## TRY IT
Gather all lines with "name" from the records.

Collected data
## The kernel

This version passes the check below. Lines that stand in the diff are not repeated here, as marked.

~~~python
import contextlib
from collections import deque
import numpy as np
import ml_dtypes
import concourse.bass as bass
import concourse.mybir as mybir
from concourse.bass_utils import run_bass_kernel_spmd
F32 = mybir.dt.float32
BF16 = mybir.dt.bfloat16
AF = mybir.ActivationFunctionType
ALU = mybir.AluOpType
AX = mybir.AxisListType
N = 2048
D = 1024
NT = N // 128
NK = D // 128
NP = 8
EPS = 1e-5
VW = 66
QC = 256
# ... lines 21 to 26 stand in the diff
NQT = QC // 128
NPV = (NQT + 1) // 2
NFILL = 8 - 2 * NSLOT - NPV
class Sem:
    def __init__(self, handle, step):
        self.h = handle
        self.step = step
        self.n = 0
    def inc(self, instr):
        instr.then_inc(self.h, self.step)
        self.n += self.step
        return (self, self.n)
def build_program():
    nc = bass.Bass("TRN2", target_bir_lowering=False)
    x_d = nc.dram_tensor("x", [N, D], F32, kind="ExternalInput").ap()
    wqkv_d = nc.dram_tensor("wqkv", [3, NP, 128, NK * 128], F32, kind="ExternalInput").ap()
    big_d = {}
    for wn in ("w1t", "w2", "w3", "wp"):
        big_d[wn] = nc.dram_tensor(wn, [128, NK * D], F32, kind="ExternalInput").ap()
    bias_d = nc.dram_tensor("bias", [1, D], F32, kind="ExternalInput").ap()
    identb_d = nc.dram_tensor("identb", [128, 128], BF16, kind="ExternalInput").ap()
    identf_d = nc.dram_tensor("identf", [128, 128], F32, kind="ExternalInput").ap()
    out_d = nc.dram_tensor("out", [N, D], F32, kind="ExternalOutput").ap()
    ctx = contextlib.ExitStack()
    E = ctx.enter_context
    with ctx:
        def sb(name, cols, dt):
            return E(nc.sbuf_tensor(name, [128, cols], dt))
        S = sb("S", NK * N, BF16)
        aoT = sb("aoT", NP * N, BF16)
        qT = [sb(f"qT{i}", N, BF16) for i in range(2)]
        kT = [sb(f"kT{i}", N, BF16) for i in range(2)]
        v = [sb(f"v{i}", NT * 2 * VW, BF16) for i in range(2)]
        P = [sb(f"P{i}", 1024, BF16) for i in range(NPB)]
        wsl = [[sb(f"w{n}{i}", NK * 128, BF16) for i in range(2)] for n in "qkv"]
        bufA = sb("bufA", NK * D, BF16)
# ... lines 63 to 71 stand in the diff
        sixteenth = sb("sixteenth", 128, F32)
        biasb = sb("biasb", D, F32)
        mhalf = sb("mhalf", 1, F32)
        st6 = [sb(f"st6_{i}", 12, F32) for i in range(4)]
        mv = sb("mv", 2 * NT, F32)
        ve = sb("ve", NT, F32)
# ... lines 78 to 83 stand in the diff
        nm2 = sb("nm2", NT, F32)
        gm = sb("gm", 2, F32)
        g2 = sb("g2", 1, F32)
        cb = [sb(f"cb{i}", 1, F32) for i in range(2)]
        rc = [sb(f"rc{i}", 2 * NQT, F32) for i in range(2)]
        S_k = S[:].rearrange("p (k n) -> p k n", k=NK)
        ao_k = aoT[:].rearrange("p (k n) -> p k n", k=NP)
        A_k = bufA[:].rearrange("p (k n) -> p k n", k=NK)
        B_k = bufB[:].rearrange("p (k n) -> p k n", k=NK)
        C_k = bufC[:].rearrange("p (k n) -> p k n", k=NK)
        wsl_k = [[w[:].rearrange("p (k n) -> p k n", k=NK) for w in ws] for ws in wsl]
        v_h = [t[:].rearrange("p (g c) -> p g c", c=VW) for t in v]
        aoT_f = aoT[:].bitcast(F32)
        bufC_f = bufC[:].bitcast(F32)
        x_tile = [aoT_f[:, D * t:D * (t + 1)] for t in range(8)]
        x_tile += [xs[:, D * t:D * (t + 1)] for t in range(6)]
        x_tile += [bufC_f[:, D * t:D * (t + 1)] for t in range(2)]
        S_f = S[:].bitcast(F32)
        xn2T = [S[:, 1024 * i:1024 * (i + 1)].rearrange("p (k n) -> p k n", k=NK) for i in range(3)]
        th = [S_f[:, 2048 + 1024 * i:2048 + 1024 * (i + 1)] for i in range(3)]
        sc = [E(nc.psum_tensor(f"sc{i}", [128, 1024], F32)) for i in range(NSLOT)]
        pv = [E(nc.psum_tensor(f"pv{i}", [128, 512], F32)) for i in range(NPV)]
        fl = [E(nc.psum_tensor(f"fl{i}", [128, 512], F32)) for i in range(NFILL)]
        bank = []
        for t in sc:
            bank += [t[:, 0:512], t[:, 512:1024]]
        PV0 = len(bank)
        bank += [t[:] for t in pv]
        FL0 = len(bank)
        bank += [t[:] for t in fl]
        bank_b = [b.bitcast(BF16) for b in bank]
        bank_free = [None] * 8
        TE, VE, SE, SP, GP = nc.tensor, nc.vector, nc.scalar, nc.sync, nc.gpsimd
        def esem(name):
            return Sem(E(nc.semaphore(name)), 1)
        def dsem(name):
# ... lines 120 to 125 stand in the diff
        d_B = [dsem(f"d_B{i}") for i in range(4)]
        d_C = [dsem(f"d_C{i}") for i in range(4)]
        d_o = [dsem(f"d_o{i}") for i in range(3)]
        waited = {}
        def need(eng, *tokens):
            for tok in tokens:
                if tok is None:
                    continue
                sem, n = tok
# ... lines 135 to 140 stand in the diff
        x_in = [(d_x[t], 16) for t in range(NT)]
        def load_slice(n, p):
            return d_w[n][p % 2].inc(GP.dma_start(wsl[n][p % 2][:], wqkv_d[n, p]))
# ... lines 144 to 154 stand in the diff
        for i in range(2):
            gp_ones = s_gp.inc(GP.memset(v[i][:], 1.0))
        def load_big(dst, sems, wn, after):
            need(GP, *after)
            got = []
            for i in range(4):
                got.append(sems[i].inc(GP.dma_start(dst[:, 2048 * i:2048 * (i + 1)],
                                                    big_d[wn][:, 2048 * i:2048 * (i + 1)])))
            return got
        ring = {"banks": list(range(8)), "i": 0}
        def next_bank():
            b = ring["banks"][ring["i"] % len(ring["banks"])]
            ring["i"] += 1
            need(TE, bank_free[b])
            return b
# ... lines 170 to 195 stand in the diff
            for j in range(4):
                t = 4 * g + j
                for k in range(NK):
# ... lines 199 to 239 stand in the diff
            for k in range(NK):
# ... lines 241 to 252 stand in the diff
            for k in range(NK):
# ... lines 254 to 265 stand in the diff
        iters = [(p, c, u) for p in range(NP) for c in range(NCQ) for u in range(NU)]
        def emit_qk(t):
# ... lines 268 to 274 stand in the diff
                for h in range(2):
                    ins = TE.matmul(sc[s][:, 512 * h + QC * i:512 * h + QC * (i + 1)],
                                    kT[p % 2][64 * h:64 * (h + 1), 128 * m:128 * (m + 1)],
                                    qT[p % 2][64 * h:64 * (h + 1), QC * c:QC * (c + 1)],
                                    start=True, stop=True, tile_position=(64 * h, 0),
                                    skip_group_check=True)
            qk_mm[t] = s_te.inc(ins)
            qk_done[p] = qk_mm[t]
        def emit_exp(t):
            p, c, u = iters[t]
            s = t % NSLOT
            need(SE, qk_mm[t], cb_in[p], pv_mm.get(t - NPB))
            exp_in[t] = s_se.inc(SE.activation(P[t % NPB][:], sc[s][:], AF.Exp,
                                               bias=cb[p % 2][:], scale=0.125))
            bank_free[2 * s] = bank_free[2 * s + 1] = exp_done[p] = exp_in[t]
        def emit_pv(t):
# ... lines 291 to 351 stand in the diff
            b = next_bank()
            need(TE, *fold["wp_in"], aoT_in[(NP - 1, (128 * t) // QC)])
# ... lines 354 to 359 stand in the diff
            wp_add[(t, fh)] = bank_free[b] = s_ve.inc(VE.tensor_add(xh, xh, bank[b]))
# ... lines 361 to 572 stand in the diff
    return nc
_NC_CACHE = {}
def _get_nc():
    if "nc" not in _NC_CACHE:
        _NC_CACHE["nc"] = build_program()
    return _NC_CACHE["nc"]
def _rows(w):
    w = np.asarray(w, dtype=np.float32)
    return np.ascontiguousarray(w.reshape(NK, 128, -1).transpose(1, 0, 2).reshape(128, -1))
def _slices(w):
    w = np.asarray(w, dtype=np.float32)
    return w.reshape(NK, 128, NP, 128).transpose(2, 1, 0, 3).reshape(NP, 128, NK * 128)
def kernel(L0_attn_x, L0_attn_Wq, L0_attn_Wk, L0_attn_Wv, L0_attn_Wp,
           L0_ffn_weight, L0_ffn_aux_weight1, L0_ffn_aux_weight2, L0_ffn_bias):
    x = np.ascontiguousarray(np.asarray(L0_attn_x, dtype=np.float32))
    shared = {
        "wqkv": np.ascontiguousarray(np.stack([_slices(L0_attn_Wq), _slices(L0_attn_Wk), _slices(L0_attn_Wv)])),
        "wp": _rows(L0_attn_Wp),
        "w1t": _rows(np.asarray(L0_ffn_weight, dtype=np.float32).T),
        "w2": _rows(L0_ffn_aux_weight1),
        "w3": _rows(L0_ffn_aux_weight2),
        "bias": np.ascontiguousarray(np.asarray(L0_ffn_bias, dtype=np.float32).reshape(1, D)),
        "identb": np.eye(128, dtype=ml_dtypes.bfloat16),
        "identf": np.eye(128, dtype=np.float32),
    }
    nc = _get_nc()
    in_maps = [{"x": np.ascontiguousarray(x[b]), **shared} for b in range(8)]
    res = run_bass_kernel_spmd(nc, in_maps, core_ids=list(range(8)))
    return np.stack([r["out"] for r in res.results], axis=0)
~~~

## EXERCISE RESULT
        def sb(name, cols, dt):
            return E(nc.sbuf_tensor(name, [128, cols], dt))
        def esem(name):
            return Sem(E(nc.semaphore(name)), 1)
        def dsem(name):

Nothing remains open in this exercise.